Eine richtige A-Elf hat Union jetzt nicht mehr. Und das ist gut.

Das 2:1 gegen Queens Park Rangers war ein Sommerkick, der sich ganz entspannt wegschauen ließ. Viel weniger anstrengend beim Zuschauen als der Versuch, mit der S-Bahn vom Alex nach Köpenick zu fahren. Die Sperrung der Stadtbahn im Osten zwischen Ostbahnhof und Lichtenberg war mir einfach entgangen und so hetzte ich mit Regional-Express und Straßenbahn zum Stadion. Lediglich in der ersten Halbzeit machte der englische Zweitligist, der eine Menge Spieler in seinen Reihen hatte, die von der Körperstatur eher an Rugby- als an Fußballspieler erinnerten, offensiv etwas Dampf und forderte die Defensive um Toni Leistner und Marc Torrejon ein wenig. Die beiden zeigten dabei einige Abstimmungsschwierigkeiten.

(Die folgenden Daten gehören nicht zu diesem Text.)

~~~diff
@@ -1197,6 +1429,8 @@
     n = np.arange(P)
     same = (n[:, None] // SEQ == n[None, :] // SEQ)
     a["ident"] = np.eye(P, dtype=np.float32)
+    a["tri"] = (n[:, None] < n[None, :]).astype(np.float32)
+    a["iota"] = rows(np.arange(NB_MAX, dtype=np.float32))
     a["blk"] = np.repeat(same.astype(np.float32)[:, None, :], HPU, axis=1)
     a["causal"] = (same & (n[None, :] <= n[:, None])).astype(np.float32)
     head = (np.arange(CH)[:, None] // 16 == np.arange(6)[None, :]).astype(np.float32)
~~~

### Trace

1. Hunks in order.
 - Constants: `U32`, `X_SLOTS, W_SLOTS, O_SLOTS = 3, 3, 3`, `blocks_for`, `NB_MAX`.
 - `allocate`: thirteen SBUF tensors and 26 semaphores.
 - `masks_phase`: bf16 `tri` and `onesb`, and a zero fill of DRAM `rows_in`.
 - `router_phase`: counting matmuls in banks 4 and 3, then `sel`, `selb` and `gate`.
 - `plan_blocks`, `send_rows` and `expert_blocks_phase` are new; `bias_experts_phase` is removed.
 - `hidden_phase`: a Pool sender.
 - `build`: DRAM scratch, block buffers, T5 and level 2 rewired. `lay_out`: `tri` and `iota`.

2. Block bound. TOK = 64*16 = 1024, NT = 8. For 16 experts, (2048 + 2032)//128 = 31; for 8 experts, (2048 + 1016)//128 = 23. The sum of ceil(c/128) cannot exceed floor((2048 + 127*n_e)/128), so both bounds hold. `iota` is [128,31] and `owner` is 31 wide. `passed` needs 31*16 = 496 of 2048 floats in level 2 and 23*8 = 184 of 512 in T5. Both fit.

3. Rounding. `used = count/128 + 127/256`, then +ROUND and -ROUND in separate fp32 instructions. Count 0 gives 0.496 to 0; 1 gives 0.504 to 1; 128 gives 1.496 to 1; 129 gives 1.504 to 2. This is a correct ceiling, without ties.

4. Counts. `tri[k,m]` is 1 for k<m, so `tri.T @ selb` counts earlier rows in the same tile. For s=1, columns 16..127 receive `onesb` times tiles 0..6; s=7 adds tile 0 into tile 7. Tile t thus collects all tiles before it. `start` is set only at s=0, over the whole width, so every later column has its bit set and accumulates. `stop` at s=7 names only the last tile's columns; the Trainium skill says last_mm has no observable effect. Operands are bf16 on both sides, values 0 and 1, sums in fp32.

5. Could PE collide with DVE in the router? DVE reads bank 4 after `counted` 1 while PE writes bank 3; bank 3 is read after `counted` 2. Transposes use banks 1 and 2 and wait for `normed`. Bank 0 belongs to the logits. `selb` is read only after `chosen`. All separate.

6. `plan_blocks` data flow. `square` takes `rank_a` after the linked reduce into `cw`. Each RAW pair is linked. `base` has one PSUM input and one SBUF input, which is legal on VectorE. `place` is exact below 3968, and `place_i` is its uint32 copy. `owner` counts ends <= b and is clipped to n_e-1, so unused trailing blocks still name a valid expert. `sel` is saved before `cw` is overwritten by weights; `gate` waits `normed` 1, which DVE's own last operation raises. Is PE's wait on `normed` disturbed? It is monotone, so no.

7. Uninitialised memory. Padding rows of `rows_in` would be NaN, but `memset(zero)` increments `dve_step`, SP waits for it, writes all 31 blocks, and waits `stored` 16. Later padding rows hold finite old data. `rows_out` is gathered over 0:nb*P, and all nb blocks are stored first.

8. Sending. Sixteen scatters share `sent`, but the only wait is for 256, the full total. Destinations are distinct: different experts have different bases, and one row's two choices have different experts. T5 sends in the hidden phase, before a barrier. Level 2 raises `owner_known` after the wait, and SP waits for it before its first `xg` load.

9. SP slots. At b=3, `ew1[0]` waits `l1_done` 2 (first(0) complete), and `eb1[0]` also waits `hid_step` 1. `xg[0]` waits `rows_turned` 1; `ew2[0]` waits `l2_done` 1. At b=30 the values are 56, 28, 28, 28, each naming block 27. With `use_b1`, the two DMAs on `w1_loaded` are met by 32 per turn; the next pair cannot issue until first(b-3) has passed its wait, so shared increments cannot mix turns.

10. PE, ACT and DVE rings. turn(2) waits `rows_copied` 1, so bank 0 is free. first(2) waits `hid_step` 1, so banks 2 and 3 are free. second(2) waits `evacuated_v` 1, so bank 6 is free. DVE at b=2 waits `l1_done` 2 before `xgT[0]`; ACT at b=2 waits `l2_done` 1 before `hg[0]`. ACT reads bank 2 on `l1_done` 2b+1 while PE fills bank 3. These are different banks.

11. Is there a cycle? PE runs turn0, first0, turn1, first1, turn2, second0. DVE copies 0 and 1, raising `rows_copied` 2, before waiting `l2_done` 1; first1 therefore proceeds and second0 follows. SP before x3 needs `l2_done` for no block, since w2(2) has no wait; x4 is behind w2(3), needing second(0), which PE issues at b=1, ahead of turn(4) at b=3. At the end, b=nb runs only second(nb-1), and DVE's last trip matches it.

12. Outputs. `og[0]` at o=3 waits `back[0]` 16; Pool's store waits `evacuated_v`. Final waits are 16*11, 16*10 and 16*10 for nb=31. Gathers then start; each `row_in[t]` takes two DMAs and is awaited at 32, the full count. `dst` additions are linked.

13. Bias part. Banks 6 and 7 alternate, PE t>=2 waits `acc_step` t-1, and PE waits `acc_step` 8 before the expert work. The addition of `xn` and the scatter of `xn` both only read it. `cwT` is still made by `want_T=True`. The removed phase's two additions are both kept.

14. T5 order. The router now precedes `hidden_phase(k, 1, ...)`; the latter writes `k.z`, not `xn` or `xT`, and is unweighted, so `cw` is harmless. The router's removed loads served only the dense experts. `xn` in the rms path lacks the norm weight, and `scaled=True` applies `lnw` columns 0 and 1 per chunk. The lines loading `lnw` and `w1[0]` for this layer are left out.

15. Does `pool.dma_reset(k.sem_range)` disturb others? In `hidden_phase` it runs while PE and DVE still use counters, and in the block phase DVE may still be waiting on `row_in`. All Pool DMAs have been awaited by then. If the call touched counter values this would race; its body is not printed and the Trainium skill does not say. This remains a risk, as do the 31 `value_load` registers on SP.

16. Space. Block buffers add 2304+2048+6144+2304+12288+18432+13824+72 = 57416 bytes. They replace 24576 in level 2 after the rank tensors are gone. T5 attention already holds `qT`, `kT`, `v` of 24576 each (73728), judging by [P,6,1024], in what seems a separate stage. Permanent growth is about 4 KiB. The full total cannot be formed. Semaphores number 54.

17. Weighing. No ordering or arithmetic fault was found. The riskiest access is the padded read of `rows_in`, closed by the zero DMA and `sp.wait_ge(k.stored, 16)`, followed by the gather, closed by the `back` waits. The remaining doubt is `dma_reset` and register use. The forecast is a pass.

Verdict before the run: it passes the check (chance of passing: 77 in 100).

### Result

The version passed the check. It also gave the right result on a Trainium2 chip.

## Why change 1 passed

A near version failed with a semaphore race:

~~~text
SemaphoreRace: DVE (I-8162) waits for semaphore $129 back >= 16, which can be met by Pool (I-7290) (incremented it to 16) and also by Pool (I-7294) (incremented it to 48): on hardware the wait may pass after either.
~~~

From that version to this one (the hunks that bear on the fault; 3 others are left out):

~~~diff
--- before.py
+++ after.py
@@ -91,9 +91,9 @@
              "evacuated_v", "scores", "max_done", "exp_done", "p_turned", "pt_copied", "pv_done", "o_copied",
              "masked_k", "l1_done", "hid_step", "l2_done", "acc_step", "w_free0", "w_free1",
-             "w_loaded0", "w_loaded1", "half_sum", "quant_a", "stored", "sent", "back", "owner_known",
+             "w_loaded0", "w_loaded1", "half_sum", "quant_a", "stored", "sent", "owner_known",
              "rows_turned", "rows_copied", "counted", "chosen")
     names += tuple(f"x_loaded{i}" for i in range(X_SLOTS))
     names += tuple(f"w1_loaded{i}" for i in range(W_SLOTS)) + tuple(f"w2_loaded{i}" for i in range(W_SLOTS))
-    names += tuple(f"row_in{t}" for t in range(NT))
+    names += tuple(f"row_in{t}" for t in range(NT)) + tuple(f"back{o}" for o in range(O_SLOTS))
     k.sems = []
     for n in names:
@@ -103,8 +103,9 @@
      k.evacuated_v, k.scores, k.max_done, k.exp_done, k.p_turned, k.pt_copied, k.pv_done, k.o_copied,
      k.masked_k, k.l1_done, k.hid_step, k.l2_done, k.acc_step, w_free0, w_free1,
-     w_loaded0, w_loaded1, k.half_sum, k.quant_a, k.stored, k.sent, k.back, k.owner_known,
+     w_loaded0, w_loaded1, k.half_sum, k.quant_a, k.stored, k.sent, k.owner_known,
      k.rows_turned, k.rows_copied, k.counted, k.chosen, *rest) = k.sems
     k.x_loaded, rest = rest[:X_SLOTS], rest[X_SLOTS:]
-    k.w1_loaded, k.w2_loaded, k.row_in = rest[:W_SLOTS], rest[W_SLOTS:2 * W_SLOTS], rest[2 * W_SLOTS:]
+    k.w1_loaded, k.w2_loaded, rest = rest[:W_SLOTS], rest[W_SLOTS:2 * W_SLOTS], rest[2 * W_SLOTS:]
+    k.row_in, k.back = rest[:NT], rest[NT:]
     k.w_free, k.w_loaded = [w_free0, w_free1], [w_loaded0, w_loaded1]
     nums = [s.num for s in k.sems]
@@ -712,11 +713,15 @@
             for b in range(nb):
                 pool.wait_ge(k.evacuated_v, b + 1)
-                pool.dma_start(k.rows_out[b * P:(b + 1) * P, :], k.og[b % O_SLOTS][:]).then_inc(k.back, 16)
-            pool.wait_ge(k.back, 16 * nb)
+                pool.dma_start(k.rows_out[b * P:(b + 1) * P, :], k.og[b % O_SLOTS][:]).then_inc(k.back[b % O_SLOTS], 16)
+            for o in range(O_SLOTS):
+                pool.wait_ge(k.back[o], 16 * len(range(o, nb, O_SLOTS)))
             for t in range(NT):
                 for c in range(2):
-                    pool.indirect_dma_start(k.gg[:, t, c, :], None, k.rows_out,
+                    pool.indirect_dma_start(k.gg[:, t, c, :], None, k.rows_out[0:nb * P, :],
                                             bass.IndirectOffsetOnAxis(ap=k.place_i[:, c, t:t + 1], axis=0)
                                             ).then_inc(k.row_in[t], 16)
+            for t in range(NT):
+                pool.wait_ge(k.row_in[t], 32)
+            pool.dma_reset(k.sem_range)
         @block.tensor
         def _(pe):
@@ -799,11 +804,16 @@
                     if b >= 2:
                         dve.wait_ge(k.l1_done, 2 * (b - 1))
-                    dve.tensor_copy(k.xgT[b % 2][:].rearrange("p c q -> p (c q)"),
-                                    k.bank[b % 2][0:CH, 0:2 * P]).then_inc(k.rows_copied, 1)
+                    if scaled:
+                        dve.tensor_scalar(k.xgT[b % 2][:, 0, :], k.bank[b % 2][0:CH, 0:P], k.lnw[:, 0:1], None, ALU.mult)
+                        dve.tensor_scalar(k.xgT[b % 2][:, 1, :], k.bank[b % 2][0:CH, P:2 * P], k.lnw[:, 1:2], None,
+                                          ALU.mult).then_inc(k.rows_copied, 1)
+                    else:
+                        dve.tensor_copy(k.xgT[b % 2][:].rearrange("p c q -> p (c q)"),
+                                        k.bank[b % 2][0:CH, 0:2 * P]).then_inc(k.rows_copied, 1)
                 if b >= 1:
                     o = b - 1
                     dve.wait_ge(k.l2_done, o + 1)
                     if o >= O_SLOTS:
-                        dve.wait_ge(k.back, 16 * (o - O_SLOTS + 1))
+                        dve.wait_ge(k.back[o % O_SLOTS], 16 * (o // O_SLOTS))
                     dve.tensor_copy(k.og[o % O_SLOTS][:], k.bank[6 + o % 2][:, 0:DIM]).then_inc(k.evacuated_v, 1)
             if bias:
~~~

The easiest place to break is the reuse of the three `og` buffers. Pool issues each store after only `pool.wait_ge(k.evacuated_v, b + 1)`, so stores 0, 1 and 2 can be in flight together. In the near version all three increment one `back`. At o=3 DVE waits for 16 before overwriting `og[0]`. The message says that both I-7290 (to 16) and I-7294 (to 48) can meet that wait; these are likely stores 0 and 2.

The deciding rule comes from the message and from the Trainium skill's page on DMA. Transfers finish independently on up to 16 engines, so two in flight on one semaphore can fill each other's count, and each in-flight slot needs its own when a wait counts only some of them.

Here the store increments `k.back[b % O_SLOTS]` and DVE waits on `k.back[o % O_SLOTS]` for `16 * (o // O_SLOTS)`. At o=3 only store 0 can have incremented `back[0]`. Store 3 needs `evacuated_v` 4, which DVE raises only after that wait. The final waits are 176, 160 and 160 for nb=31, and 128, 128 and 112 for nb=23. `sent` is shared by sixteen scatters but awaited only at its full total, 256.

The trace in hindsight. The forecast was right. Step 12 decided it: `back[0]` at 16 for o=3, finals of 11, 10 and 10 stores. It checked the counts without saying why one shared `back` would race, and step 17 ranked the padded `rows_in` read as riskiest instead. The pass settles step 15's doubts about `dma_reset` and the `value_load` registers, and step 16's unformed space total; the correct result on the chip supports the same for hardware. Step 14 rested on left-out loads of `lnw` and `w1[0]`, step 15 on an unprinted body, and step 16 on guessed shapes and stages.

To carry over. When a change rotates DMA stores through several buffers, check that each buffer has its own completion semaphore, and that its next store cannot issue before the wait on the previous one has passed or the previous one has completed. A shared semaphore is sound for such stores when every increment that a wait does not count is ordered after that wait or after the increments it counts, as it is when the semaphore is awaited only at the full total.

So blieb gestern Zeit, sich etwas die neuen Spieler anzusehen. Von denen hatte sicher Marcel Hartel den besten Eindruck hinterlassen. Wobei das auch ein bisschen seiner Rolle geschuldet war. Während sich Damir Kreilach wie so häufig sehr weit vorne mit reinschob, agierte er hinter den Spitzen, fand häufig die Balance zwischen Abspiel und Dribbling und konnte seine Mitspieler in Szene setzen. Er war wenig fassbar in seiner Rolle und etwas unberechenbar.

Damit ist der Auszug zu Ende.